Tally the lines containing "cites" in this data. Respond with the tally alone.

┄┄┄┄┄┄┄┄┄┄

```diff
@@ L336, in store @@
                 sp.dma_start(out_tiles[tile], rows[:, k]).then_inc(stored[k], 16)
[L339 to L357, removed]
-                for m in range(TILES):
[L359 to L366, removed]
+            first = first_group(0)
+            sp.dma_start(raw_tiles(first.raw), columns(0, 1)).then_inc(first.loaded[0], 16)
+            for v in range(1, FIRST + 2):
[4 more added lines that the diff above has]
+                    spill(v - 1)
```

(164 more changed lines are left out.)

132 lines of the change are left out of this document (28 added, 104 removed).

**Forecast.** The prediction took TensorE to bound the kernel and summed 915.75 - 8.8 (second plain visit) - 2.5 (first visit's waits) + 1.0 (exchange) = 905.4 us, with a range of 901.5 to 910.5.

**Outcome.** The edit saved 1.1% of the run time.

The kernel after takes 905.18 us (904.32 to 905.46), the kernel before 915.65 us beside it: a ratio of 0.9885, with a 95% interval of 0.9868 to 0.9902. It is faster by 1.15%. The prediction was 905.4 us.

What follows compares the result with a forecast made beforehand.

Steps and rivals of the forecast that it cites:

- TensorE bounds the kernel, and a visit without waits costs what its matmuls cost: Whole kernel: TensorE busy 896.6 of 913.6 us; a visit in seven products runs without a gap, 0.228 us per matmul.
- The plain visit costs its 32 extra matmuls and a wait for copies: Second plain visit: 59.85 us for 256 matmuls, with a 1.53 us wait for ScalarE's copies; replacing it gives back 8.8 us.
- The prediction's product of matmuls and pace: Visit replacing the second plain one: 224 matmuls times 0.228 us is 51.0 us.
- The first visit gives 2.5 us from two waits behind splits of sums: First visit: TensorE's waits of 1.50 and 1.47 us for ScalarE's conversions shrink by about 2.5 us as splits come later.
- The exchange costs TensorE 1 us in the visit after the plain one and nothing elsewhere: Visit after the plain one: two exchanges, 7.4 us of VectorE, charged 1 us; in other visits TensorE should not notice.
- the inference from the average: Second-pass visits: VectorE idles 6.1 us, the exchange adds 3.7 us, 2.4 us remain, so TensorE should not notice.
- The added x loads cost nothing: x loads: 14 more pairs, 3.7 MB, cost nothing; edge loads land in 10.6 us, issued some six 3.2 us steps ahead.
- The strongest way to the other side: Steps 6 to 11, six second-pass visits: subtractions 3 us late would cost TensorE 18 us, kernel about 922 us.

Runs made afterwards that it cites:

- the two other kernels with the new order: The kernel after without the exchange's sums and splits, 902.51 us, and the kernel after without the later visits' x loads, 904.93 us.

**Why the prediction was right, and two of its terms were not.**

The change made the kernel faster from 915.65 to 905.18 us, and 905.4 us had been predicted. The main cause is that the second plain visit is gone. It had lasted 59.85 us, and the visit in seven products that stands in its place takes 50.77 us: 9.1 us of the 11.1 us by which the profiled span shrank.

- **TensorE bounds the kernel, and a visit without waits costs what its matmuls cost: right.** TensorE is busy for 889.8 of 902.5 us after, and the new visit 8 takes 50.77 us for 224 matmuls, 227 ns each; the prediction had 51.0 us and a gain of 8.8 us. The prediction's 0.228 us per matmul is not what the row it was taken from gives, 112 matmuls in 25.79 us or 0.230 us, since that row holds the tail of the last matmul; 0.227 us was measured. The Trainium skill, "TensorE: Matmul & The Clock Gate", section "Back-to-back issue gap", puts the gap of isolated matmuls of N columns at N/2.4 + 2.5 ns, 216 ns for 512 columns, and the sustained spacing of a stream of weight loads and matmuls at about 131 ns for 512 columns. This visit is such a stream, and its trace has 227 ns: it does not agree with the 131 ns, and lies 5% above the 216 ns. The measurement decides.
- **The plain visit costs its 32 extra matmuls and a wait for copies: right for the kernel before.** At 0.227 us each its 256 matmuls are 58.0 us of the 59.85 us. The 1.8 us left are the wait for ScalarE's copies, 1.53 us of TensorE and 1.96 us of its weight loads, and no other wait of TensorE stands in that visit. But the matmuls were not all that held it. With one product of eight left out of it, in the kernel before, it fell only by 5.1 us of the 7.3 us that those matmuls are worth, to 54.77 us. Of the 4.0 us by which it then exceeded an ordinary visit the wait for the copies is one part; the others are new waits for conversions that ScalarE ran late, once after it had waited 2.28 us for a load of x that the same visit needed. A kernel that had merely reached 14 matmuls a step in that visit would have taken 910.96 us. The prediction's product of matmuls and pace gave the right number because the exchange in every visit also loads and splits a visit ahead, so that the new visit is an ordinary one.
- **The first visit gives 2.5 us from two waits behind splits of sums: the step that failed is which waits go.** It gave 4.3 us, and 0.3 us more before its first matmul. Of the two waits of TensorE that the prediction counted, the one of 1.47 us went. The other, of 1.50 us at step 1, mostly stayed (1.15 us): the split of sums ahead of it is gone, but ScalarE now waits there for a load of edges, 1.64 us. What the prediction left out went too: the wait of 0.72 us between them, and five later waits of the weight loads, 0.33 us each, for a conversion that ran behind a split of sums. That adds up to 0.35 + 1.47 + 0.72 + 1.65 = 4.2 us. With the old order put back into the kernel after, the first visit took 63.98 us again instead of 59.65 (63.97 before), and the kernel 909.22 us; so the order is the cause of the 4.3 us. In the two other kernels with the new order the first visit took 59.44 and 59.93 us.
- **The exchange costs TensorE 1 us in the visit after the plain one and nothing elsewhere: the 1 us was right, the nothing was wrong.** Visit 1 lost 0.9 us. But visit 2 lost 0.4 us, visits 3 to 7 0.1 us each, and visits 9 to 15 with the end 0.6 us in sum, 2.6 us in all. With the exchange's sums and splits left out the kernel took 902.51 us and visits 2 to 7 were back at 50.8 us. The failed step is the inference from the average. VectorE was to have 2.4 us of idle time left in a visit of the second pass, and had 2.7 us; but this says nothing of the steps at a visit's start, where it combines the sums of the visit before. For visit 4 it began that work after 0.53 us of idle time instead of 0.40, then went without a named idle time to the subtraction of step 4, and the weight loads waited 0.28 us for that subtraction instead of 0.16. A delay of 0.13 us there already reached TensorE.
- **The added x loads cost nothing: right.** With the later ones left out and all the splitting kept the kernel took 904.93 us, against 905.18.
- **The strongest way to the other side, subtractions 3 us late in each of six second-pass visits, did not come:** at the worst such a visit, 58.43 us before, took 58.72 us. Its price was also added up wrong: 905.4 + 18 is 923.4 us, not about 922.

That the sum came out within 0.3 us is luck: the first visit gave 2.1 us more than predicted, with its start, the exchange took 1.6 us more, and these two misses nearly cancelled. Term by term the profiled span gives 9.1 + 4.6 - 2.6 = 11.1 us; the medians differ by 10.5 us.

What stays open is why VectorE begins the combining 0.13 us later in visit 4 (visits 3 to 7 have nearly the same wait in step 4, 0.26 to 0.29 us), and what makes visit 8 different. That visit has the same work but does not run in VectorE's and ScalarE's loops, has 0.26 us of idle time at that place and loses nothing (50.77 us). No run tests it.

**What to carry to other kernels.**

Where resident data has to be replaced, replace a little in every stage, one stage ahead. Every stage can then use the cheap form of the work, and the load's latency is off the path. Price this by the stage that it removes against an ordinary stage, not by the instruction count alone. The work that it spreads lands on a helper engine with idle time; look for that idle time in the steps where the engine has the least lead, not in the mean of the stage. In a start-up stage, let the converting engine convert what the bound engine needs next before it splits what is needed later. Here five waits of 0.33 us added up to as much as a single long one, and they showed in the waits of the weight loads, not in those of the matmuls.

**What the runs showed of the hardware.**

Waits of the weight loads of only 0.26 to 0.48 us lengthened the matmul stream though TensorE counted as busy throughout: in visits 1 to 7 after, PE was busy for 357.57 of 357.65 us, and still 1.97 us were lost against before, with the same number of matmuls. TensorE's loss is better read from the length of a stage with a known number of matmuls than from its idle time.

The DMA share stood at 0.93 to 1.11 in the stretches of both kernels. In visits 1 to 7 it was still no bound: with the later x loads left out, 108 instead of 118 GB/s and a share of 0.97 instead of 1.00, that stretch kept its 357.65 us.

┄┄┄┄┄┄┄┄┄┄

> Task answer: 2